** Opening RECORD SET block **
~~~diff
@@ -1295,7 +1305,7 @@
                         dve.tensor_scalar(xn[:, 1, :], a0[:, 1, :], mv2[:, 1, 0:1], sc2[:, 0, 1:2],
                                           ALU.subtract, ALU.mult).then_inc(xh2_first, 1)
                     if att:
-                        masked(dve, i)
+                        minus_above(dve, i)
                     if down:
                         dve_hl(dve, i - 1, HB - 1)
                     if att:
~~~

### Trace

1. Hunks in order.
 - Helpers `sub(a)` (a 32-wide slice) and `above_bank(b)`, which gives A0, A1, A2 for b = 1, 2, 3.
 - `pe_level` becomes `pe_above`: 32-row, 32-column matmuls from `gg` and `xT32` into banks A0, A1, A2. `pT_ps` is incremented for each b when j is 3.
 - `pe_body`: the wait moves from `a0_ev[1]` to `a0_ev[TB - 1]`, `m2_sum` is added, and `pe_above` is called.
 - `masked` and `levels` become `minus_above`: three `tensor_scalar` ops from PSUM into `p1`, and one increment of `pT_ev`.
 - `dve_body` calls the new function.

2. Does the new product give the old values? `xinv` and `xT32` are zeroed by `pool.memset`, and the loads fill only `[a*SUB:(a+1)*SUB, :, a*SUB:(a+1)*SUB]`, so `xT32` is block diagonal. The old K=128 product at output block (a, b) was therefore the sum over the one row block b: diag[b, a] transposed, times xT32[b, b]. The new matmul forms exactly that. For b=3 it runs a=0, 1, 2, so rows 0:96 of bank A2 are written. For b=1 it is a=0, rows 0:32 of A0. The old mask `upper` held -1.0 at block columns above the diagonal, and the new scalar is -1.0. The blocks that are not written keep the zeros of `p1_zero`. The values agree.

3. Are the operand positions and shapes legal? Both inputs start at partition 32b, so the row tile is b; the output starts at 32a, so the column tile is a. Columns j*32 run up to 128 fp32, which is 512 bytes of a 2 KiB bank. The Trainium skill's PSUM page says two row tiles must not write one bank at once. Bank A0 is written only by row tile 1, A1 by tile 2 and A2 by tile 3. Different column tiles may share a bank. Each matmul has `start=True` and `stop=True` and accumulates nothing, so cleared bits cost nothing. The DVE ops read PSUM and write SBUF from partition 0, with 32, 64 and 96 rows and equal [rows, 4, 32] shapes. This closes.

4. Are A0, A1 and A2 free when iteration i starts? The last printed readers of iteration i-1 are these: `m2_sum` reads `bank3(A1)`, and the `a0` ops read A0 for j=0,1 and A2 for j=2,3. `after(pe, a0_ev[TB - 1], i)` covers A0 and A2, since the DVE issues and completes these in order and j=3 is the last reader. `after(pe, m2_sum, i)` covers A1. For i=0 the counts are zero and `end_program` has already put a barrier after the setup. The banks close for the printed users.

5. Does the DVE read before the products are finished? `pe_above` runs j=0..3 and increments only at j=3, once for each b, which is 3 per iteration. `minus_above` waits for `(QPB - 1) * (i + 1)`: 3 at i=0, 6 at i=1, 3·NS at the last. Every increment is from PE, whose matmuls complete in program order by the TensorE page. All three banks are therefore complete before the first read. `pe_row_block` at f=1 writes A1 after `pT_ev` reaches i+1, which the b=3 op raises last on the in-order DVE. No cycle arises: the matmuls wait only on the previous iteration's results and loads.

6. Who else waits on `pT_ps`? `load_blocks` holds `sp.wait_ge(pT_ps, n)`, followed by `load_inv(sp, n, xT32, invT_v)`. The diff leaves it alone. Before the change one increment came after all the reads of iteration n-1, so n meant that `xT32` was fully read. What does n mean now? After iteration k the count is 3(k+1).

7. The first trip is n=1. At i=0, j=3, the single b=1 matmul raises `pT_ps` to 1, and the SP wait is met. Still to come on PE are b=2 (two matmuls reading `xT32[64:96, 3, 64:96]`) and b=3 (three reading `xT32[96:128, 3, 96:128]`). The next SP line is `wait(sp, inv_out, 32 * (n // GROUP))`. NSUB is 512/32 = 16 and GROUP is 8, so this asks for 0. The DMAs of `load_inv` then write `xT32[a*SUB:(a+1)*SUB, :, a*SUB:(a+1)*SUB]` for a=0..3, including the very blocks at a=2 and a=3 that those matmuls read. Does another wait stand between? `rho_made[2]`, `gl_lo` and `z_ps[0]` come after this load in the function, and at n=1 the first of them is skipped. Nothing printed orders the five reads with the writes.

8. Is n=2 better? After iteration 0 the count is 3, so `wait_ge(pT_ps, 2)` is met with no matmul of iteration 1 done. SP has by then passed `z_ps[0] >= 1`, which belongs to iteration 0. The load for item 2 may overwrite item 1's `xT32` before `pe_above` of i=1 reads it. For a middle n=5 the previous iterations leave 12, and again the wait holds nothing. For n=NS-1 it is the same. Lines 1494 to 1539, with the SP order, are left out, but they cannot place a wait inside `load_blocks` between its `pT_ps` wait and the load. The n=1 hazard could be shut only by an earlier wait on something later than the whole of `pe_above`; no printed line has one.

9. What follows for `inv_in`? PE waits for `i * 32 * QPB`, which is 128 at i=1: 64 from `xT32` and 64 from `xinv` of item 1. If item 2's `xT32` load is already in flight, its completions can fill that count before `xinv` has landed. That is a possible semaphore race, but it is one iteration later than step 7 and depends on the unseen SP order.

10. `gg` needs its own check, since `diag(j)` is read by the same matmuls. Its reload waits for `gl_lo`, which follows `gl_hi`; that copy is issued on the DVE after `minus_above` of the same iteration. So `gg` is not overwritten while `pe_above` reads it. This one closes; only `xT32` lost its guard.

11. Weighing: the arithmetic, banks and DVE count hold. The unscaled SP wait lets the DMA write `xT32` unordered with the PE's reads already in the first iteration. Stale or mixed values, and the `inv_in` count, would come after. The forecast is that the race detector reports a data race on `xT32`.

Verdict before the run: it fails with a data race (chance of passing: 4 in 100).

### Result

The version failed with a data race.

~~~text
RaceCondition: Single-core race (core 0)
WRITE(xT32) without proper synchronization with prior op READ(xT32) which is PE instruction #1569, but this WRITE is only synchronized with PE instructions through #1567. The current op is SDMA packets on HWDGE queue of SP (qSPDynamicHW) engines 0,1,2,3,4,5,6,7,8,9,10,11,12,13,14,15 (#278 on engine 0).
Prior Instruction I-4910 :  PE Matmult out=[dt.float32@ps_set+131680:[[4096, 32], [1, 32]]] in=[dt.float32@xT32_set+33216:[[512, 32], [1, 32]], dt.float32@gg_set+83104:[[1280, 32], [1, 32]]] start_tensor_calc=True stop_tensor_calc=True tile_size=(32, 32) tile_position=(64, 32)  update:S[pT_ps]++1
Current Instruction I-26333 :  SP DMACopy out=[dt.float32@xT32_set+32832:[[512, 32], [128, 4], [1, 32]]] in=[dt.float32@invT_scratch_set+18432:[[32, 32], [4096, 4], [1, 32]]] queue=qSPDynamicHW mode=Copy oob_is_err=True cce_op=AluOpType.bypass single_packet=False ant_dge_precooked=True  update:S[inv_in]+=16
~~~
** Closing RECORD SET block **
## WORK ITEM
Up to and including the line with "2. Does the", print every line of the records from the start.

## EXPECTED ANSWER
~~~diff
@@ -1295,7 +1305,7 @@
                         dve.tensor_scalar(xn[:, 1, :], a0[:, 1, :], mv2[:, 1, 0:1], sc2[:, 0, 1:2],
                                           ALU.subtract, ALU.mult).then_inc(xh2_first, 1)
                     if att:
-                        masked(dve, i)
+                        minus_above(dve, i)
                     if down:
                         dve_hl(dve, i - 1, HB - 1)
                     if att:
~~~

### Trace

1. Hunks in order.
 - Helpers `sub(a)` (a 32-wide slice) and `above_bank(b)`, which gives A0, A1, A2 for b = 1, 2, 3.
 - `pe_level` becomes `pe_above`: 32-row, 32-column matmuls from `gg` and `xT32` into banks A0, A1, A2. `pT_ps` is incremented for each b when j is 3.
 - `pe_body`: the wait moves from `a0_ev[1]` to `a0_ev[TB - 1]`, `m2_sum` is added, and `pe_above` is called.
 - `masked` and `levels` become `minus_above`: three `tensor_scalar` ops from PSUM into `p1`, and one increment of `pT_ev`.
 - `dve_body` calls the new function.

2. Does the new product give the old values? `xinv` and `xT32` are zeroed by `pool.memset`, and the loads fill only `[a*SUB:(a+1)*SUB, :, a*SUB:(a+1)*SUB]`, so `xT32` is block diagonal. The old K=128 product at output block (a, b) was therefore the sum over the one row block b: diag[b, a] transposed, times xT32[b, b]. The new matmul forms exactly that. For b=3 it runs a=0, 1, 2, so rows 0:96 of bank A2 are written. For b=1 it is a=0, rows 0:32 of A0. The old mask `upper` held -1.0 at block columns above the diagonal, and the new scalar is -1.0. The blocks that are not written keep the zeros of `p1_zero`. The values agree.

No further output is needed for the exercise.